:: Exercise goal ::
Each line that contains the string "bitcast" counts once; report how many such lines appear in the data, as a number only.

[Dataset entries]
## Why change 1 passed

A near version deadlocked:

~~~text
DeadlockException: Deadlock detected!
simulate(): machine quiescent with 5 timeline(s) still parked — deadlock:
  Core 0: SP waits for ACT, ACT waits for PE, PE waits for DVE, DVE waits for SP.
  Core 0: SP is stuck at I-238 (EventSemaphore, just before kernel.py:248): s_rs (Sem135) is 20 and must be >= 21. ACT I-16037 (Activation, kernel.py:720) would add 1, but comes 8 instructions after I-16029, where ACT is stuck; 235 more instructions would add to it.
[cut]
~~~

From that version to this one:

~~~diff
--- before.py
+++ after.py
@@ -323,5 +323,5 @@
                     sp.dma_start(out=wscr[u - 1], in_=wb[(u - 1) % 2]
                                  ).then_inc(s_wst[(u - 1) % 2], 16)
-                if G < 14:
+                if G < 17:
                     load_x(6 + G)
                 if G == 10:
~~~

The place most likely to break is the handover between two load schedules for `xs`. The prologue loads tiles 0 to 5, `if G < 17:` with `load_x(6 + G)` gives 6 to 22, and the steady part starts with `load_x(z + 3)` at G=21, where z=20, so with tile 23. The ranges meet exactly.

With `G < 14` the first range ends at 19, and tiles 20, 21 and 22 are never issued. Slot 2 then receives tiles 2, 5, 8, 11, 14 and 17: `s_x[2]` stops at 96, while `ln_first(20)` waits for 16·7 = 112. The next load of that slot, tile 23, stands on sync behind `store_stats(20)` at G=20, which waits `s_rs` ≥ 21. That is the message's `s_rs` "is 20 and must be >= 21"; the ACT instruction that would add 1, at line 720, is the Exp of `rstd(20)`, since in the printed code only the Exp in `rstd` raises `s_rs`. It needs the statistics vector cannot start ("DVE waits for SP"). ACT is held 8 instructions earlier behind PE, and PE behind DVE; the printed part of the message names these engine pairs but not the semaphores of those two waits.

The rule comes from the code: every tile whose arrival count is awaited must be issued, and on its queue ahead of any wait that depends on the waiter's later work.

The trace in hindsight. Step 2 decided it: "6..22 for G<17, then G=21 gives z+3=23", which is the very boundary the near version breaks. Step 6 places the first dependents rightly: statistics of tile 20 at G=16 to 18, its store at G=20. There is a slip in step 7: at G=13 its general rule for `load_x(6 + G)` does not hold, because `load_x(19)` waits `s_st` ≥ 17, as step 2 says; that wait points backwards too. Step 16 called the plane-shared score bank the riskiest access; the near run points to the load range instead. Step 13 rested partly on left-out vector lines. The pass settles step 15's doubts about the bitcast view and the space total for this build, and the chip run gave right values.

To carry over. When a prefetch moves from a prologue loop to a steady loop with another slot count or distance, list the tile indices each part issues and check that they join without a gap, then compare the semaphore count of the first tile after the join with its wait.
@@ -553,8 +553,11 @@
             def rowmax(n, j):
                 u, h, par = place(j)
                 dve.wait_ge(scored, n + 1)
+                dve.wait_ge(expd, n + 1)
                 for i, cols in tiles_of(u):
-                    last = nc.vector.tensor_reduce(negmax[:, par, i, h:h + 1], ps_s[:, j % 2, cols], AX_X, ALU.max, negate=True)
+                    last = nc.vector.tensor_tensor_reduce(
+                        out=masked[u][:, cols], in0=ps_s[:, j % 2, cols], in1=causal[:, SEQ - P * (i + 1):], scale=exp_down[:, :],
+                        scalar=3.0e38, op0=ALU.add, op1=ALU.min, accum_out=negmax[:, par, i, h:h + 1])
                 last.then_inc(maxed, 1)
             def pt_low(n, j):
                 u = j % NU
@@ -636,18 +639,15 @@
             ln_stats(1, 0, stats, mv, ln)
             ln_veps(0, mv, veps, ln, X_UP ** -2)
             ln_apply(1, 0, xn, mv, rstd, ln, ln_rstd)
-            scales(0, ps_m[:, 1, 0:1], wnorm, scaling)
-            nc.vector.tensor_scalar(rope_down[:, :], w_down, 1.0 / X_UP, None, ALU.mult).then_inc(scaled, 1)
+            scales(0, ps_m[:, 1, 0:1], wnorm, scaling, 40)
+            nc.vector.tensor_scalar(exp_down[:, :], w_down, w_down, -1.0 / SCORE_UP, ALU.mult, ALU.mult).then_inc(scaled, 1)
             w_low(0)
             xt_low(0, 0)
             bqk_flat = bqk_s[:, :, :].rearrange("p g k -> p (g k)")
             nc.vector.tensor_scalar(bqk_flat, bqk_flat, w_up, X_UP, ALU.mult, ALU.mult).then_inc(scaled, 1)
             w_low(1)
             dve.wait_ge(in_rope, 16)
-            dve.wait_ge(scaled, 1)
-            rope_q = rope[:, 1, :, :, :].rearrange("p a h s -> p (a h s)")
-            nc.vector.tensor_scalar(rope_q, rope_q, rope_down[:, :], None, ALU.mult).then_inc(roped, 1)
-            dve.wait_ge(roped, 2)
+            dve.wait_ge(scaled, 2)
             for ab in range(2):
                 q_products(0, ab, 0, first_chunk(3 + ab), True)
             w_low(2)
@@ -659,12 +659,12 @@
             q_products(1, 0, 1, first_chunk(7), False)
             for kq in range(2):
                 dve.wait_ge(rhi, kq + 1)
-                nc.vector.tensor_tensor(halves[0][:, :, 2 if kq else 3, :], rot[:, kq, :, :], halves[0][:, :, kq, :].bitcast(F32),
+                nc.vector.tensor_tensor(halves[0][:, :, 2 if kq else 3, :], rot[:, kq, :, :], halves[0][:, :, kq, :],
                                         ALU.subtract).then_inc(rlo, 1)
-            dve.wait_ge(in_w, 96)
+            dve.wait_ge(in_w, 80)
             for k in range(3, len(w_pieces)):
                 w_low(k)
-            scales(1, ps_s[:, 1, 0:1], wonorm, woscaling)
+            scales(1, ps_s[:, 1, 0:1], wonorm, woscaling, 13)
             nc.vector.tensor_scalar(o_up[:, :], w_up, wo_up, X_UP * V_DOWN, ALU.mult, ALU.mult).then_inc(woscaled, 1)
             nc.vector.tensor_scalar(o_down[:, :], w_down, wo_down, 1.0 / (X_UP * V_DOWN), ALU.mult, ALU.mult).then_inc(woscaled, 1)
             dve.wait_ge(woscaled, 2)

:: Response box ::
2